On September 12, 1861, the first independent railway line in the territory of Latvia, which connected Riga with Daugavpils, was handed over for general use. On 15 December 1862, the construction of the railway between St. Petersburg and Warsaw was completed, creating the first railway junction in Latvian territory, in the state city (valstspilsēta, "state city") of Daugavpils. By 1880, 800 km of rail-lines had been built in Latvia.

In the period up to 1900, in parallel with the construction of new state-funded railways, the previously built private railways were bought out and concentrated within state-run structures.

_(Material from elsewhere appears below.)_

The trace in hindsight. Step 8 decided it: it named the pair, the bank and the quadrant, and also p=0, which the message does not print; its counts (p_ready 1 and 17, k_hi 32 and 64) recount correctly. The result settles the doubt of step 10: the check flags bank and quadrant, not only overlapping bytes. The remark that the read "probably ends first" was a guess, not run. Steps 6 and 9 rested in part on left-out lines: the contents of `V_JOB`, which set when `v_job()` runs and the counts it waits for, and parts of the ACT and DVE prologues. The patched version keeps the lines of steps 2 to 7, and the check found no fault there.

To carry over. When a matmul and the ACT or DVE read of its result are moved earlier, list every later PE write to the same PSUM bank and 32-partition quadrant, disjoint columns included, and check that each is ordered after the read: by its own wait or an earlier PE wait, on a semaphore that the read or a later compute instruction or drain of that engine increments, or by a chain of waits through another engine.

At this point the Riga-Oryol Railway Administration became the largest railway operator in the territory of Latvia, with 500 km of railway lines transferred to its management. The other railways were supervised by the Russian Northwestern Railway and the Liepāja – Romna Railway administrations. In 1904, the 1,094 km Moscow–Ventspils Railroad was put into operation, extending approximately 165 km past Riga to the port of Ventspils, with a significant part of the new line – between Zilupe and Ventspils, a length of 456 km – being located in the territory of Latvia. Consequently, all major Latvian ports were connected with major inland processors and markets by railway lines, and remain so today. At the beginning of the 20th century, large-scale reconstruction works of the Riga railway junction began. New railway stations and connecting lines were built, and a new bridge over the Daugava River at Riga was constructed (see Riga Railway Bridge). However, the reconstruction of the Riga passenger station was not completed due to the beginning of the First World War.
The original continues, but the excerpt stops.